If you’re using an HSA, consider saving up to the IRS limit each year ($4,150 for employee-only coverage or $8,300 if you cover dependents in 2024). Plus, put your savings to work for you by investing in mutual funds, stocks, or bonds.

3. Make a bigger dent in those student loans.

Still dealing with college debt? There’s a good chance you could get a better rate—and say goodbye to those loans much quicker—by consolidating and refinancing your loans. SoFi can help.

If you have federal student loans, the Student Debt Program through Fidelity Investments can help you pay them off faster and save on interest.

In Your 50s

1. Ramp up your 401(k) savings.

Make the most of your prime earning (and saving) years by contributing more to your 401(k) Plan, up to the IRS max each year. You can even start making catch-up contributions each year after you reach age 50 ($7,500 in 2024).
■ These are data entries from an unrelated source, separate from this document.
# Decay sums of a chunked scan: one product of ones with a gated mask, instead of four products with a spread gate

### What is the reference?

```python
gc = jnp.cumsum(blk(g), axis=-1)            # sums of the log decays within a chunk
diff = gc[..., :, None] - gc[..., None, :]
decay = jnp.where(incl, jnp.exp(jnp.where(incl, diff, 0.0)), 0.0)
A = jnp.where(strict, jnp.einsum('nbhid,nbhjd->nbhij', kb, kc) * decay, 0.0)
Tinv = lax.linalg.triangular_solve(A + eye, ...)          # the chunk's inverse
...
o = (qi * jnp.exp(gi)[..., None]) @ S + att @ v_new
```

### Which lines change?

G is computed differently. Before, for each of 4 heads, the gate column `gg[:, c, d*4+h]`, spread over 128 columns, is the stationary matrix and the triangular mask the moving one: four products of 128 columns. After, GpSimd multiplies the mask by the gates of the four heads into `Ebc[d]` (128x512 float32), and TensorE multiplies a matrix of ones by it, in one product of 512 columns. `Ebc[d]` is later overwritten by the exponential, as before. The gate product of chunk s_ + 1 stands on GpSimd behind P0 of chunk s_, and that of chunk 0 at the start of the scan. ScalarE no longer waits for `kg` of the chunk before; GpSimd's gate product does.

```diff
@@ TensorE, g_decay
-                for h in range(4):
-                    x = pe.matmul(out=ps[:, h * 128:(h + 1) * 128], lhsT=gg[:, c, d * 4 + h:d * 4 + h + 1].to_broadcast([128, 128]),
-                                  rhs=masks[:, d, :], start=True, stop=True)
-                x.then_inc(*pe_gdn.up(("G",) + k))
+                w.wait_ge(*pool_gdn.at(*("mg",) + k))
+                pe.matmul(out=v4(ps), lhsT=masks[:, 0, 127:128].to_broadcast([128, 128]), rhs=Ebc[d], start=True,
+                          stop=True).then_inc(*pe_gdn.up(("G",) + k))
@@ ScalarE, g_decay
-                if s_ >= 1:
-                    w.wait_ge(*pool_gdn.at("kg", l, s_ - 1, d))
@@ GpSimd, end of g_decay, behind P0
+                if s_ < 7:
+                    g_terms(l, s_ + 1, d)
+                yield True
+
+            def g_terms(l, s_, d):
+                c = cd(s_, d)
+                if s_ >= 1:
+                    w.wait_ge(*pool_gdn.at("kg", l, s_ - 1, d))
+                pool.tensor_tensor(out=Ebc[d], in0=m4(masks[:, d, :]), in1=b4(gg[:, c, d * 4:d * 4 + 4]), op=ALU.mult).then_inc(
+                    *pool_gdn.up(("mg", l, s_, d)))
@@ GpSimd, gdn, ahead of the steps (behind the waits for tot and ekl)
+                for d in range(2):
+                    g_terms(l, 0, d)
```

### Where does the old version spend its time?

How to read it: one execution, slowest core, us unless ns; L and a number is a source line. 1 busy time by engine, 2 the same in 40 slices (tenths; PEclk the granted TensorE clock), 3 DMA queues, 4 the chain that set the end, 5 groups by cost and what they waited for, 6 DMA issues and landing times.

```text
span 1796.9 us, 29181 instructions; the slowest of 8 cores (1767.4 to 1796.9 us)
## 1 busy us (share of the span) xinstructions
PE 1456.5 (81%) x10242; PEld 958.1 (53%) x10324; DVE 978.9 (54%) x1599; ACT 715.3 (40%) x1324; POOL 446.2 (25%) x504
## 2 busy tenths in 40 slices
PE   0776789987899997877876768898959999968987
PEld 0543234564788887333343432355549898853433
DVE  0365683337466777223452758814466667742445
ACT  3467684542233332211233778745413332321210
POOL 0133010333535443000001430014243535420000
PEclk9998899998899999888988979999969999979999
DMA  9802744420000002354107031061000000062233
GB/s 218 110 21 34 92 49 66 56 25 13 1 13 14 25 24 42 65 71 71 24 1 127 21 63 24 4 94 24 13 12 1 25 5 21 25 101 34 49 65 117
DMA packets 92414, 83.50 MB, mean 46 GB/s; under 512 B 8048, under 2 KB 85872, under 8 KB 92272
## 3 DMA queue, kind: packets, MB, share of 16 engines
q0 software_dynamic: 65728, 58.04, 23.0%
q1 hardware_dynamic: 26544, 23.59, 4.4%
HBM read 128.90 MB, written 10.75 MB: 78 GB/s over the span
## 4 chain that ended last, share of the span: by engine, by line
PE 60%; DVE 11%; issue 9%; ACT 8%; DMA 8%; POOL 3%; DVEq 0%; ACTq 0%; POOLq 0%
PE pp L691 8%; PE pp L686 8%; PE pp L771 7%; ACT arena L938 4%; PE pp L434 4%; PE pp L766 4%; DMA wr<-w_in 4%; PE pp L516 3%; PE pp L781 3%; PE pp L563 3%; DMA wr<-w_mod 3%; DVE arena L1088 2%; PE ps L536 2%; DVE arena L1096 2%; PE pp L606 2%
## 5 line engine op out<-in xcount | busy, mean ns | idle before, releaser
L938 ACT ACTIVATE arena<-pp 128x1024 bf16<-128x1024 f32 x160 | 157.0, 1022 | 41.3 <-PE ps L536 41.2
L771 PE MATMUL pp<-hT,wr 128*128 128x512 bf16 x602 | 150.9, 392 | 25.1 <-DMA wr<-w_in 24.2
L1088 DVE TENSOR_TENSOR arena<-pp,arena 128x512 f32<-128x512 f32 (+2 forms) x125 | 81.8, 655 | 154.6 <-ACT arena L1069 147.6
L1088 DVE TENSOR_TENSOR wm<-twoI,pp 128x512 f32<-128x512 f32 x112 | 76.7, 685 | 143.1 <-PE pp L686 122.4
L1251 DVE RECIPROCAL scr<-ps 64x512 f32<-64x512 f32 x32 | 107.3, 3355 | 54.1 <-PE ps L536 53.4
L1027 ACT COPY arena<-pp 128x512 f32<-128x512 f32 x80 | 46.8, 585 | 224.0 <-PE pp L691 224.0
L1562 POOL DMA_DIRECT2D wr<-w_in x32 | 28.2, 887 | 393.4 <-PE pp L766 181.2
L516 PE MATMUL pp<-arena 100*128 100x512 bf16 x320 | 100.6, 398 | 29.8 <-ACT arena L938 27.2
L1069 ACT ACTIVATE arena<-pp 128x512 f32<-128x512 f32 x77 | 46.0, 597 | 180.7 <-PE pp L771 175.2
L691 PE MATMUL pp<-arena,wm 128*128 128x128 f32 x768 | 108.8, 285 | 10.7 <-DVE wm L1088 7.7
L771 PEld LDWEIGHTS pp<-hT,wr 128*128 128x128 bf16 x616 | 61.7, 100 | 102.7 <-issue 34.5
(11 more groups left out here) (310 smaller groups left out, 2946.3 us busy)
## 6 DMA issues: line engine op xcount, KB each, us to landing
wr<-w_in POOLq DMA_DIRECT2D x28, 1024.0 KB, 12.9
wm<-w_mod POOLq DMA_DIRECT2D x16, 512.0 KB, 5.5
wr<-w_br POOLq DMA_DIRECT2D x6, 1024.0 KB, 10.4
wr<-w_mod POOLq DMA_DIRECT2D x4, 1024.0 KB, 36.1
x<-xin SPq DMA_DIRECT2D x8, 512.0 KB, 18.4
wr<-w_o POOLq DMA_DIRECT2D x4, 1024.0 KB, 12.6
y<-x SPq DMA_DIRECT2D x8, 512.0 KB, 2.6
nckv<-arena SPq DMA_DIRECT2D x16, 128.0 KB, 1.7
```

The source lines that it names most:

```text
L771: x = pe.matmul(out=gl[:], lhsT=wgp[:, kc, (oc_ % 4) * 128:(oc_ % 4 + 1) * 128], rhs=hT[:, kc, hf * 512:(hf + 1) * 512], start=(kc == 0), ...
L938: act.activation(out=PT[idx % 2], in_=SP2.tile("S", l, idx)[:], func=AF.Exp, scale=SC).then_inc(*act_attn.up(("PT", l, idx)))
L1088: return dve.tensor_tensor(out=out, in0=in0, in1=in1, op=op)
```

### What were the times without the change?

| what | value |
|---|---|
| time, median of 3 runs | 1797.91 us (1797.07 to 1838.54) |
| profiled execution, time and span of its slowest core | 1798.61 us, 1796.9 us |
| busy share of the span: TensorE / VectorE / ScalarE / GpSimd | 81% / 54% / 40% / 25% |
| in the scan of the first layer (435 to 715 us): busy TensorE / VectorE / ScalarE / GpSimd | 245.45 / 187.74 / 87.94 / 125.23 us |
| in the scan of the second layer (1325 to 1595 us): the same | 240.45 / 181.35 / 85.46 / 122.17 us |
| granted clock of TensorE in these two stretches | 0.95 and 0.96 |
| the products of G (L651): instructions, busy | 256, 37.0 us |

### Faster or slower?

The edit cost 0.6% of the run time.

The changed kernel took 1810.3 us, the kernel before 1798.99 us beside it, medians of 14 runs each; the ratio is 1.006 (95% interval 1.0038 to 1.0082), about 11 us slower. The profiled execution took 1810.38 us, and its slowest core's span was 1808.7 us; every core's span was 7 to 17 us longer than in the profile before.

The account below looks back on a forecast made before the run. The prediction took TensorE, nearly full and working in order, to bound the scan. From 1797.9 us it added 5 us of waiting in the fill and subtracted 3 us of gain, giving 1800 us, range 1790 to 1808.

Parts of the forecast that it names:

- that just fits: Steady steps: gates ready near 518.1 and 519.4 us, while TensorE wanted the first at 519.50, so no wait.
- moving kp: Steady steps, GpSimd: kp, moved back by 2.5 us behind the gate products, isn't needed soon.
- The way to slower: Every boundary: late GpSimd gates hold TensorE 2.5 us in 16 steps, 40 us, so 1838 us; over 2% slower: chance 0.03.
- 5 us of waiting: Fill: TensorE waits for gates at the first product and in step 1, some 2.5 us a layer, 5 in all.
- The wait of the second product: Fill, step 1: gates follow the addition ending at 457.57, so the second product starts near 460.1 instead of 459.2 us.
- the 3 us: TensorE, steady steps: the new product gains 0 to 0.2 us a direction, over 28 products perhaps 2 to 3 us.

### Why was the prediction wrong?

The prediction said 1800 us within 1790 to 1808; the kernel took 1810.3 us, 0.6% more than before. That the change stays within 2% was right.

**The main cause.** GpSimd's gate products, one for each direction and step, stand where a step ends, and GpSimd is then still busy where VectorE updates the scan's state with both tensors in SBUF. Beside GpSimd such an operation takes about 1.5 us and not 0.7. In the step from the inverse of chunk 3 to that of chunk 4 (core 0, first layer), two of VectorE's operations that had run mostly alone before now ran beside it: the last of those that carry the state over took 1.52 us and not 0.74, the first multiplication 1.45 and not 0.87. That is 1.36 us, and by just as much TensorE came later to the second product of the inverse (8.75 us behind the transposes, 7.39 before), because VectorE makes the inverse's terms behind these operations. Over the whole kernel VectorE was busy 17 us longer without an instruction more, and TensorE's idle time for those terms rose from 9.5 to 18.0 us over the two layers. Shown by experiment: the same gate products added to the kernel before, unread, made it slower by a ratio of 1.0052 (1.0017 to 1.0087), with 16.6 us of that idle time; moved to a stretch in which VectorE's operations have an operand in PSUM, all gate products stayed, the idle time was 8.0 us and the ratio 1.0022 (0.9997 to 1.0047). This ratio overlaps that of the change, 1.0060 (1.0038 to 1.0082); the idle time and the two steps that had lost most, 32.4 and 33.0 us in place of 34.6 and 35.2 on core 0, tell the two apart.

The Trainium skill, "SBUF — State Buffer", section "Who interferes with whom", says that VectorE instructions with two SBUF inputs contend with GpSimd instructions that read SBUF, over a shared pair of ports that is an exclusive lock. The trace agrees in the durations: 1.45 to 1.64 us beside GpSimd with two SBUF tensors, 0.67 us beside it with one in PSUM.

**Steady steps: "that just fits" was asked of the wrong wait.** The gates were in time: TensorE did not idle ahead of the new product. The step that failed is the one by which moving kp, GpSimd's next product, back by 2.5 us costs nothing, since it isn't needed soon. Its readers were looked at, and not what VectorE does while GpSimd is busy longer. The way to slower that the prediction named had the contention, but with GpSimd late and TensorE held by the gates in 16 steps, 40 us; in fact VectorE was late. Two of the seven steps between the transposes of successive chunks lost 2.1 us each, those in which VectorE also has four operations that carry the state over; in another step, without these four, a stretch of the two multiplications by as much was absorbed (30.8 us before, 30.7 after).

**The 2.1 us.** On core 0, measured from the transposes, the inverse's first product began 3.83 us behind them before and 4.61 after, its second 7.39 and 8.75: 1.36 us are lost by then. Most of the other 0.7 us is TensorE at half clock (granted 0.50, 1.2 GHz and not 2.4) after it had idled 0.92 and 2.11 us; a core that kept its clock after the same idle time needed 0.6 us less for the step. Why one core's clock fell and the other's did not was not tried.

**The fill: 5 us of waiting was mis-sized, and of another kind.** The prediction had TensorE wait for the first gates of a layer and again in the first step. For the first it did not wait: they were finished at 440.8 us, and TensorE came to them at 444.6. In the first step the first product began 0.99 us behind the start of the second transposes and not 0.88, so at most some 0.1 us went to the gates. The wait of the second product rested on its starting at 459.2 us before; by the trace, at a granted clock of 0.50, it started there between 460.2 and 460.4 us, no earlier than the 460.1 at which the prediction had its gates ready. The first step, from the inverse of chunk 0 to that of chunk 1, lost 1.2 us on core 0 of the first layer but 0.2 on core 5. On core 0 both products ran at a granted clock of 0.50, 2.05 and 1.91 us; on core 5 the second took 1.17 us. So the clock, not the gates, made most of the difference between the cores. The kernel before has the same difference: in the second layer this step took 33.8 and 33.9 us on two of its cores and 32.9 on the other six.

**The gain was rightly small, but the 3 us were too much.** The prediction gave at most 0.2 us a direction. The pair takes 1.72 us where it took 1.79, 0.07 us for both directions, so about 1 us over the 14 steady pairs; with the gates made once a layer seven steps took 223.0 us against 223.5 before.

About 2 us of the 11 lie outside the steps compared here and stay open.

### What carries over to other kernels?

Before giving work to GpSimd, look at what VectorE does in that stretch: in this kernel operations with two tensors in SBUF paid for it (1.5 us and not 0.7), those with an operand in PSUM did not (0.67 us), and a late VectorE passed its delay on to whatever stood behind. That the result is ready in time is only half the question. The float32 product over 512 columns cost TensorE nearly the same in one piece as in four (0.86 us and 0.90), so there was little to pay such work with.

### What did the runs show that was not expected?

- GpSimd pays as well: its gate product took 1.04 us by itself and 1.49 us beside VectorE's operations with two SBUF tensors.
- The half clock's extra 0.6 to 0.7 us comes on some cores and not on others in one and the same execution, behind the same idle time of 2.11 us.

While you’re at it, check your account performance to make sure you’re tracking with your savings goals, and use Fidelity’s online planning tools to create a retirement income plan.

2. Turn your Health Savings Account (HSA) into a retirement tool.

If you’re in one of the HS Plans (Basic, Standard, or Premium), leverage your HSA as part of your retirement plan. When you retire, you can use your Synopsys 401(k) Plan, IRA, and other savings/investments for your day-to-day living expenses—and use your HSA to pay for health care. Once you reach age 55, build your nest egg even faster by making annual catch-up contributions of $1,000.

3. Build your retirement knowledge through AARP.

When you reach age 50, consider joining AARP to access tools, tips, and resources on health, wealth, and everything in between. Even if you’re not a member, their free Retirement Calculator can give you a personalized snapshot of what your financial future might look like.

4. Maintain medical coverage if you retire early.

If you’re age 59½ or older, you’ve worked at least 7 continuous years at Synopsys, and you’re leaving Synopsys, you can enroll in the Bridge to Medicare plan. The plan extends your health care coverage until you turn 65 or become Medicare-eligible, whichever comes first.

In Your 60s

1. Keep growing your savings with your 401(k).

Every year, contribute as much as you can to your 401(k) Plan (up to the IRS max, if possible) and make catch-up contributions. Review your investments to make sure they align with your goals, and use Fidelity’s online planning tools to determine if you’re financially ready to retire or need to work just a bit longer.

2. Make your Health Savings Account (HSA) a retirement tool.

If you have an HSA, make it part of your retirement plan. When you retire, you can use your Synopsys 401(k) Plan, IRA, and other savings/investments for your day-to-day living expenses—and use your HSA to pay for health care. And be sure to stash away even more by making annual catch-up contributions of $1,000.

3. Plan for your long-term care needs.

Consider enrolling in the Long-Term Care (LTC) Insurance program, which covers care received at home, in the community, or in a nursing home. Because your health insurance, disability insurance, and Medicare coverage don’t pay for the cost of this care, LTC plans protect your retirement savings if you need care in the future.

4. Maintain medical coverage when you retire.

If you’re age 59½ or older, you’ve worked at least 10 years (with any breaks in service lasting less than two years), and you’re leaving Synopsys, you can enroll in the Bridge to Medicare plan. The plan extends your health care coverage until you turn 65 or become Medicare-eligible, whichever comes first.